The year 2004 was an inflection point for global businesses, as the first tough years of the 21st century finally gave way to a welcome surge in profits, cash flow, and market value. Executives are once again focused on growth and innovation, although their optimism is tempered by the grim news of continuing war, rocketing energy prices, and slow job growth. That sober optimism is reflected in strategy+business's fourth annual survey of the year's best business books.

As in prior years, we've invited noted business practitioners, scholars, and journalists to select and judge the most significant and useful books in their areas of expertise. While this approach is admittedly subjective, we believe the books our contributors have selected are the ones most likely to prove stimulating and insightful for s+b readers.

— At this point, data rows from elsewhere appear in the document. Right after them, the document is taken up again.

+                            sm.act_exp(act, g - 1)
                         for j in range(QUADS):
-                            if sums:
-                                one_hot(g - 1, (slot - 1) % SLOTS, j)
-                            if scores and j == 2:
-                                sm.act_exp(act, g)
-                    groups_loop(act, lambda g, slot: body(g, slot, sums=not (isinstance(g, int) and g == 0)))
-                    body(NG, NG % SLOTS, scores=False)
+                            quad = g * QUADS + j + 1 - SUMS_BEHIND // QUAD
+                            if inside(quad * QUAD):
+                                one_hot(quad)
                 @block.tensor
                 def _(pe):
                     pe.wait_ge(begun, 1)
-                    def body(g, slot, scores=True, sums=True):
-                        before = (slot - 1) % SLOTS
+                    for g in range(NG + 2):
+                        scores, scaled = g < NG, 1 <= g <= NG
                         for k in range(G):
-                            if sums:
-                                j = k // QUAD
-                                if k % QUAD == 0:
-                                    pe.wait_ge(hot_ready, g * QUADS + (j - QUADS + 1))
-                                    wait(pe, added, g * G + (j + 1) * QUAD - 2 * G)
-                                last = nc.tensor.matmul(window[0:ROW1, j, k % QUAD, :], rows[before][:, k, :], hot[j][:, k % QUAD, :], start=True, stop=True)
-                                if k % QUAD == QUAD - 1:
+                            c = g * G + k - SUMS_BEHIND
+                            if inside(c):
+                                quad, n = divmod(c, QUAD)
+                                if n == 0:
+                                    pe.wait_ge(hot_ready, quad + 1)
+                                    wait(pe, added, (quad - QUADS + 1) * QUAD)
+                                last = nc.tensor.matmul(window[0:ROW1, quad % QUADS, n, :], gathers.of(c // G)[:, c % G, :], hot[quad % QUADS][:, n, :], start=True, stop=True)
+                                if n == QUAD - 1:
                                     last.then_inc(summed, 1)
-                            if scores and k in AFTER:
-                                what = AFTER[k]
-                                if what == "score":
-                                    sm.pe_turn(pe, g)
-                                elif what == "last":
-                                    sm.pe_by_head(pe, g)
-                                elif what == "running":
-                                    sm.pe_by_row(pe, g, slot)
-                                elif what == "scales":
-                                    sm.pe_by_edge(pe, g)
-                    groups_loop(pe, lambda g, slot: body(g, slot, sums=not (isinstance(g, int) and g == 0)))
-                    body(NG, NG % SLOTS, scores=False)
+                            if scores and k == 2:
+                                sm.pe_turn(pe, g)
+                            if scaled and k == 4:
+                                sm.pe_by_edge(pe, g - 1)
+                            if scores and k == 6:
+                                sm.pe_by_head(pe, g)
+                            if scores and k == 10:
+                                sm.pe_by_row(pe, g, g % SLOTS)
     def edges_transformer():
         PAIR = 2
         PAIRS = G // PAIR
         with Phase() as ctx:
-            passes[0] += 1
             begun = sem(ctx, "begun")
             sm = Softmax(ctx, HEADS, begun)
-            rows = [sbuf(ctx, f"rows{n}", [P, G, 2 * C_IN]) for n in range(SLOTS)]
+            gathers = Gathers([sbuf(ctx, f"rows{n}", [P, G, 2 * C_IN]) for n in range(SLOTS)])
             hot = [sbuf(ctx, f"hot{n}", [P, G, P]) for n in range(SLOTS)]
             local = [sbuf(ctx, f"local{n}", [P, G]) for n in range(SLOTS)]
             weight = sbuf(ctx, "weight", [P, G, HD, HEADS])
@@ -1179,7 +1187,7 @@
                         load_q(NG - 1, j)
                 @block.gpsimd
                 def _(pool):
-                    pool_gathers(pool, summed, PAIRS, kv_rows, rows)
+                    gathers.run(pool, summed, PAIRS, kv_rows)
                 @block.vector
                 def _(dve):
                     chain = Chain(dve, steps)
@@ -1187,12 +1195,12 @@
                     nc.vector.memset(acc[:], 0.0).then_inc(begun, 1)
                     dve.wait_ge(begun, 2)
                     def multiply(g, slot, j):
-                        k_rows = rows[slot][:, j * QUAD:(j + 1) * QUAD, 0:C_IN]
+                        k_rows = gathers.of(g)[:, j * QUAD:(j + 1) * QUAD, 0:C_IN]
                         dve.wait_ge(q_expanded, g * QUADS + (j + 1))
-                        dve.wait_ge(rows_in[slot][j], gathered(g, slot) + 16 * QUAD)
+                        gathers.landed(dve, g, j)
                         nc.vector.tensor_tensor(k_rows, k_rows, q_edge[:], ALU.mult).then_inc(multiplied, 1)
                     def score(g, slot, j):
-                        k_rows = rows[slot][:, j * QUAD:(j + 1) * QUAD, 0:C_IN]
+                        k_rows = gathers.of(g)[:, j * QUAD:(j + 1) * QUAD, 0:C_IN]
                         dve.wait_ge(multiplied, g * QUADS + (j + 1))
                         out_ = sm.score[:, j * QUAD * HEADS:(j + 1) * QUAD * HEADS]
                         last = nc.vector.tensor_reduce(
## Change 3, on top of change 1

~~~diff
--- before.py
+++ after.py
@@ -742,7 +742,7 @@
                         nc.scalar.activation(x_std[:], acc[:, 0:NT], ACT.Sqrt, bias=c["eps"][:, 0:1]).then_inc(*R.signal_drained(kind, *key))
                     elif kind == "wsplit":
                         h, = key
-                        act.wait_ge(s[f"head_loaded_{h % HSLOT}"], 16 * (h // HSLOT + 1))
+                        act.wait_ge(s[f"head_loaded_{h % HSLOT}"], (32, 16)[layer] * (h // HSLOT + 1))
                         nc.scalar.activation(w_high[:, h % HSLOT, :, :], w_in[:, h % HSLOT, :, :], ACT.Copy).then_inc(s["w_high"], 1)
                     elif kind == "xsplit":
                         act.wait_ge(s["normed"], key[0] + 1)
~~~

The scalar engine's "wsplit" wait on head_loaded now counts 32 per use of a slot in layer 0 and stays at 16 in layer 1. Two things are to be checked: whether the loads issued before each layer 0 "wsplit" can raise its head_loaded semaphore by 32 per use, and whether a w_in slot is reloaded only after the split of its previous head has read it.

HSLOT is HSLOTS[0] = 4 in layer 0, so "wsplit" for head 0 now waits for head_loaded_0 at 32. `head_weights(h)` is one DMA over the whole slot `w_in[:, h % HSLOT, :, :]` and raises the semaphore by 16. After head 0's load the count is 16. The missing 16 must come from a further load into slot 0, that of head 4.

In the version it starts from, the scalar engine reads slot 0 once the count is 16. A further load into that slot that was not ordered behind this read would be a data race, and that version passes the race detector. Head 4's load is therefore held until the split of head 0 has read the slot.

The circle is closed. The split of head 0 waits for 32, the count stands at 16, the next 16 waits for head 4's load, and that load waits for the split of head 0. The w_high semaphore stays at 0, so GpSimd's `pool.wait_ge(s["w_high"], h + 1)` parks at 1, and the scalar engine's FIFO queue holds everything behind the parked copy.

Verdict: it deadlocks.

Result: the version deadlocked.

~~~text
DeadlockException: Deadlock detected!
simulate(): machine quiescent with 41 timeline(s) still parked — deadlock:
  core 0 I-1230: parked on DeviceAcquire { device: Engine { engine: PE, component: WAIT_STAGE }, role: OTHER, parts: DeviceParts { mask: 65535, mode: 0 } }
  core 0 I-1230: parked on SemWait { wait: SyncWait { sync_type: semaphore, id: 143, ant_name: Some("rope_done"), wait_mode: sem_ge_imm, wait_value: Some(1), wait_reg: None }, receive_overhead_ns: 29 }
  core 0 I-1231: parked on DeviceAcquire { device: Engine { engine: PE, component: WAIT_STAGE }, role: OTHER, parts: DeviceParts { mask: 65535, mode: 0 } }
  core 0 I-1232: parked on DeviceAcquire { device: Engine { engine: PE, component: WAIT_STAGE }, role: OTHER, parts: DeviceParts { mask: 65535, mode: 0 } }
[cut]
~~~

Some of the essays that follow are on subjects of perennial interest to executives. Strategy experts Chuck Lucier and Jan Dyer, for instance, see the outlines in this year's books of a new framework for viewing corporate strategy. They consider their top choice -- Confronting Reality: Doing What Matters to Get Things Right, by Larry Bossidy and Ram Charan -- to be "the best description we've seen of how real-world managers develop integrated strategies." Recommended in the "Leadership" category is Alexander Hamilton, by Ron Chernow. Why a book about a politician who died 200 years ago? Because, as Bruce A. Pasternack and James O'Toole write, "there is a useful leadership lesson on almost every page of this remarkable biography."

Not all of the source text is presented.